Google has already blacklisted the site, and it appears to have been taken down. But in the time it was up, it was phishing Reddit users and stealing their login information.
What’s odd is that Reddit never attempted to grab this domain. It’s fairly common for large brands to grab similar domains that may have resulted from a typo and then redirect them to their main page. Reddit is 13th most popular website in the US. It appears Reddit had chances to nab this domain dating back to 2010, but never did.
The .co TLD belongs to Colombia, which probably should have never given the OK on this domain to begin with. But nonetheless, whoever was behind this Reddit clone did an impeccable job.
But here’s where I have a bone to pick. Part of what made this attack so successful was that Google’s UI marked the website “Secure.” Consider this, the average phishing site is only active for a few hours. Just long enough to catch a few people before it gets shut down.
And I will credit Google for that, it wastes no time identifying malicious sites and blocking them.
But we’ve reached a crucial point where user education is lagging way behind the technology that is being pushed. It’s extremely easy to get a DV certificate. Some are free and many of the paid ones cost less than 10 dollars.
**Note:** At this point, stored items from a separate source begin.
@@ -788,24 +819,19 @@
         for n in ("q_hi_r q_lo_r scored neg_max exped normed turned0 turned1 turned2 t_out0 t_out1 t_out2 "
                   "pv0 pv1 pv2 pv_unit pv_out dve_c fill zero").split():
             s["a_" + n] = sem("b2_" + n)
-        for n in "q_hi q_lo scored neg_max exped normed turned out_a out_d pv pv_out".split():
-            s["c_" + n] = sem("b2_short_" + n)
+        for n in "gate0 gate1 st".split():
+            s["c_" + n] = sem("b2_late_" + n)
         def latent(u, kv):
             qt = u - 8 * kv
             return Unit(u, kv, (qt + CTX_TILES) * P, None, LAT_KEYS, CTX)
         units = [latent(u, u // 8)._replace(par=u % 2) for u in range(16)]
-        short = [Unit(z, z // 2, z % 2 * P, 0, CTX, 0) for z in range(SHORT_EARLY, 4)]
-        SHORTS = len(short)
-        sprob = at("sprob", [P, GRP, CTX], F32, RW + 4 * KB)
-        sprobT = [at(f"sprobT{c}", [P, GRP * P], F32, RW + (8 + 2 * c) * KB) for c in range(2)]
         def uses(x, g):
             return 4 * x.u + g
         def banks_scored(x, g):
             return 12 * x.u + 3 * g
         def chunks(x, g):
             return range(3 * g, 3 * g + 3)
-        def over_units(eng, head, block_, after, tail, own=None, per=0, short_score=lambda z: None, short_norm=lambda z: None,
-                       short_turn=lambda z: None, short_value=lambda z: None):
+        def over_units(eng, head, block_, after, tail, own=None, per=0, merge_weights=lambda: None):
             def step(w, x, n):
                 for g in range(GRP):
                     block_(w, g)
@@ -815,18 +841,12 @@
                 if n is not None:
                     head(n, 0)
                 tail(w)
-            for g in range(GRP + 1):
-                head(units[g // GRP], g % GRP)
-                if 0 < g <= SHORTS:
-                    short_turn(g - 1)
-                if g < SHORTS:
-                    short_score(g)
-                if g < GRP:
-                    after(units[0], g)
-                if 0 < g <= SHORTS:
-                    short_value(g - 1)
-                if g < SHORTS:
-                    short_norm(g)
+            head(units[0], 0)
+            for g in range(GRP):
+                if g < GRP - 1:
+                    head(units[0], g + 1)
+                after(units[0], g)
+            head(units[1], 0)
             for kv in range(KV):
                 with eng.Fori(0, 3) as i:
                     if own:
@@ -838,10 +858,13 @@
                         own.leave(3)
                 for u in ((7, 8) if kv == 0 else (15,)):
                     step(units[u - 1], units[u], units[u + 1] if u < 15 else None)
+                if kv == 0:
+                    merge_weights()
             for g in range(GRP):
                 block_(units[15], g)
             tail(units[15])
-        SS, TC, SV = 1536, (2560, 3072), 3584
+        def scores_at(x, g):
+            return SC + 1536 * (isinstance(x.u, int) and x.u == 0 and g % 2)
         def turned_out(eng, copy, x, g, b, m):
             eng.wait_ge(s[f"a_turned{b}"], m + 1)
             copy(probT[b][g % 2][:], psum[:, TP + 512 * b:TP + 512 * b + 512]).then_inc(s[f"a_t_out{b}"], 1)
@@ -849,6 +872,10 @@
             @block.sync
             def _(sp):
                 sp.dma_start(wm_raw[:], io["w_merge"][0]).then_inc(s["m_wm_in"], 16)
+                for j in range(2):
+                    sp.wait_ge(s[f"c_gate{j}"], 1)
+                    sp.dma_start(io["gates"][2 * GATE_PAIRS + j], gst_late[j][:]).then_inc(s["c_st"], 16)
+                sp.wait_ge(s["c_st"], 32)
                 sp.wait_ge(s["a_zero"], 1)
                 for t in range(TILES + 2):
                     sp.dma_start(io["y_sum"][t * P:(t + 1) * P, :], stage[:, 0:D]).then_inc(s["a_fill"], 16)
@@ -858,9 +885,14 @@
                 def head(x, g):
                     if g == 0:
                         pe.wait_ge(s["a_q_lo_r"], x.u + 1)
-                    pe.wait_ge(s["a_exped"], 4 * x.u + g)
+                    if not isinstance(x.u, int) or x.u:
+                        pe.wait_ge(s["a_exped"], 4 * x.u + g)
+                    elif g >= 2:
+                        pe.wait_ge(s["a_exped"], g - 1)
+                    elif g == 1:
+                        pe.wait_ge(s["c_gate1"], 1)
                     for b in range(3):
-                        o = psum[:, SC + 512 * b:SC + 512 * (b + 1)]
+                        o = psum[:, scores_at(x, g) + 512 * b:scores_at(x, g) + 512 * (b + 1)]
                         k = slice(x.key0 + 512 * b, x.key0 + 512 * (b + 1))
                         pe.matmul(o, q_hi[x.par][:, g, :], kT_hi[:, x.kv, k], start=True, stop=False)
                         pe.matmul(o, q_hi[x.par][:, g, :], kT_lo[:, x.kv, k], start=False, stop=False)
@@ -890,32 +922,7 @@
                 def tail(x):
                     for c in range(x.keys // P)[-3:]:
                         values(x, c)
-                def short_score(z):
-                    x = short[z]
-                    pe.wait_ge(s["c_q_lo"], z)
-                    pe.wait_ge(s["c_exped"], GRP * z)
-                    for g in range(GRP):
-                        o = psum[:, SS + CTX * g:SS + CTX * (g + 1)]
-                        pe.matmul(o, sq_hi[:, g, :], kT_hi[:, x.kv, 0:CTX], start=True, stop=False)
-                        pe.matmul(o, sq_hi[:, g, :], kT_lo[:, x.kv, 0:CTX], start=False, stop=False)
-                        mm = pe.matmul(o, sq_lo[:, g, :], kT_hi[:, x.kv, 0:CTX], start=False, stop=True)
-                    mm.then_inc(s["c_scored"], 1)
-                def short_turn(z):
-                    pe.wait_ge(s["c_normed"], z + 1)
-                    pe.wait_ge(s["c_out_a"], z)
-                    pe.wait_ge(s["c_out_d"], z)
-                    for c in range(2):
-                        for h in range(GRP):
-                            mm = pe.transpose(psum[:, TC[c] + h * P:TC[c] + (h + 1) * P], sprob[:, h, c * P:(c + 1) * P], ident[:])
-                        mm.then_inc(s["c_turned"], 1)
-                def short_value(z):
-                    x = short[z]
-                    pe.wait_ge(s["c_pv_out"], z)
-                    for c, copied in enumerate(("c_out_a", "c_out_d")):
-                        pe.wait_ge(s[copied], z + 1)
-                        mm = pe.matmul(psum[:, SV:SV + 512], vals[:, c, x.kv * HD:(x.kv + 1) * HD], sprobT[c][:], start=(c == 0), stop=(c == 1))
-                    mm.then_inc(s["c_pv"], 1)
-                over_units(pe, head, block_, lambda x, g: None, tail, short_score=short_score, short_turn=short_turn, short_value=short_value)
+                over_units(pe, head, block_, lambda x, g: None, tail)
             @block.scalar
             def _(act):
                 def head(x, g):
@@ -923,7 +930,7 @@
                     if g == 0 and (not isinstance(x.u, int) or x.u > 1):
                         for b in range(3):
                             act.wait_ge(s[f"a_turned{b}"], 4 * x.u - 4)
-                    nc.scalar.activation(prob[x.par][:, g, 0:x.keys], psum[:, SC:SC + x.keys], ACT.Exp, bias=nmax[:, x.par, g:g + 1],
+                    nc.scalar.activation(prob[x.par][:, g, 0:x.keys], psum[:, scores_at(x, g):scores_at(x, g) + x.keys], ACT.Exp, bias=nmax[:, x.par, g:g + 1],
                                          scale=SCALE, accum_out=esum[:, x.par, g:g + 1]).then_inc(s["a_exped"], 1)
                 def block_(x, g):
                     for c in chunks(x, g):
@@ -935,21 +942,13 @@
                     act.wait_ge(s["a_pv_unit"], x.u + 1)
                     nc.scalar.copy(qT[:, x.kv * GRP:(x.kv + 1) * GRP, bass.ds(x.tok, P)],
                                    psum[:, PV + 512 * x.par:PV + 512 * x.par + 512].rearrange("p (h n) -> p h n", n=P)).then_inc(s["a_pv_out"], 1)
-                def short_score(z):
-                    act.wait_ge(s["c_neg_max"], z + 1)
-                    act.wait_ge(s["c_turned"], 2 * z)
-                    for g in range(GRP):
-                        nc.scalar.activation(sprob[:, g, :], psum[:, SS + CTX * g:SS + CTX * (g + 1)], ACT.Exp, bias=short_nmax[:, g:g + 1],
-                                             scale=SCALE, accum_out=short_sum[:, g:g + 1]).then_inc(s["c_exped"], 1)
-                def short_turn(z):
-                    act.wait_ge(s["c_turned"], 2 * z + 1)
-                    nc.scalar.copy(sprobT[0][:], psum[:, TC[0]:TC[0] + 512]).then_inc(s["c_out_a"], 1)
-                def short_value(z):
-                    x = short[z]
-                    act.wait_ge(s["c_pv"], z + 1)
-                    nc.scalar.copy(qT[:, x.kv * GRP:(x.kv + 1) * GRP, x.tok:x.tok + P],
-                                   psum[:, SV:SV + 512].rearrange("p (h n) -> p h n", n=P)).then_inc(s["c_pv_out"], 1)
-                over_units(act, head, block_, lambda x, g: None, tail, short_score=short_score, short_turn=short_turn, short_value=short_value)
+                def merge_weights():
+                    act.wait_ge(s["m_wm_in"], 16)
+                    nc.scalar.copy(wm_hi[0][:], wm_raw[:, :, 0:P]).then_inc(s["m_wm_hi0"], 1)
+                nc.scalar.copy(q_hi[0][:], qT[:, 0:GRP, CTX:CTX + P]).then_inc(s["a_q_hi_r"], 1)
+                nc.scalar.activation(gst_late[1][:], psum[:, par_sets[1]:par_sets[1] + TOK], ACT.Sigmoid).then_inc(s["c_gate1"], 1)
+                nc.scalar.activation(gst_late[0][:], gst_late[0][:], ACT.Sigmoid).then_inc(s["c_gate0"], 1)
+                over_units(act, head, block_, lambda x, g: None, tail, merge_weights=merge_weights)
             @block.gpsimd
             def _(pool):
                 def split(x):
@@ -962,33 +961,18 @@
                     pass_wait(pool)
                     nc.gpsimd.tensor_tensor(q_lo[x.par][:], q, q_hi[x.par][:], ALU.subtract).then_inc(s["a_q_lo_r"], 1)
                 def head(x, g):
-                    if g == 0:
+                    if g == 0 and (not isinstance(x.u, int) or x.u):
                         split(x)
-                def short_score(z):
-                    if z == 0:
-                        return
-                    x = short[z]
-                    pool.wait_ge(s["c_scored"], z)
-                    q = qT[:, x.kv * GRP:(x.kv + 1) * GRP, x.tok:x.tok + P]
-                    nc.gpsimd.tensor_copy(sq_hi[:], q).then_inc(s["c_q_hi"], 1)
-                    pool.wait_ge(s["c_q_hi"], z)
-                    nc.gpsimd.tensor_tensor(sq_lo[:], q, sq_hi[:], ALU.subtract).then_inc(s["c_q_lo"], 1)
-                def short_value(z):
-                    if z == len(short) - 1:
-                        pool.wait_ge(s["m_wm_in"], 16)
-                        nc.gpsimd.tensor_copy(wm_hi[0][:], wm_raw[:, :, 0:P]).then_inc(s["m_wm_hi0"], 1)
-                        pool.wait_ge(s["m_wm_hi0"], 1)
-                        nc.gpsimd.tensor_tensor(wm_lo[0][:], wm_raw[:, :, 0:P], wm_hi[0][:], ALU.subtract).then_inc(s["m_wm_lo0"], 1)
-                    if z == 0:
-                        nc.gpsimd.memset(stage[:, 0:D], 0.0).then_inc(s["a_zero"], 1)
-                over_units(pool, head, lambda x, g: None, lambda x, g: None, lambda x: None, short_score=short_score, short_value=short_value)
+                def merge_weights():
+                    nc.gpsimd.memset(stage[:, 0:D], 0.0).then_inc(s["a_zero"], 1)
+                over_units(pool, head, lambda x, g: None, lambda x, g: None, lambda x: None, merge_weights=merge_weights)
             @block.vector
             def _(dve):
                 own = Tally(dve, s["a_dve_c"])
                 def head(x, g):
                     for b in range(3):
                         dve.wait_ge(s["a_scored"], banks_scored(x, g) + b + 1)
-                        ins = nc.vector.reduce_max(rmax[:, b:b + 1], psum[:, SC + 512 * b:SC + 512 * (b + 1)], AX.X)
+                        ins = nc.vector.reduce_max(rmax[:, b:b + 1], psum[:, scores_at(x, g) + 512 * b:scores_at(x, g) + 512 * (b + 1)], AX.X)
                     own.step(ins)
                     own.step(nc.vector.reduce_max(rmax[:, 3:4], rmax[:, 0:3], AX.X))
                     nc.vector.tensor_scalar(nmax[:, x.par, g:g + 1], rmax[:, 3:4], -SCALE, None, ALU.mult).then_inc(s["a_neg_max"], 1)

That’s led to an explosion of HTTPS phishing.
It requires minimal effort for cybercriminals to slap a DV SSL certificate on their website and fool users into believing they’re safe. Because, let’s be honest, the average internet user has no idea what connection security is, much less what to look for. Too many people believe Secure = Safe.
And this is where Google needs to make a change. Unfortunately, the argument made by Google is that the new UI is working – that DV is doing its job just by authenticating the server.
If that’s the position you want to take then do something to educate your users. Who is in a better position than Google to influence the way people use the internet? I don’t have statistics but I’d be willing to wager that most Chrome users still have Google.com as their homepage. The very first thing they’ll see when opening their browser or opening up a new tab is the front page of Google’s website.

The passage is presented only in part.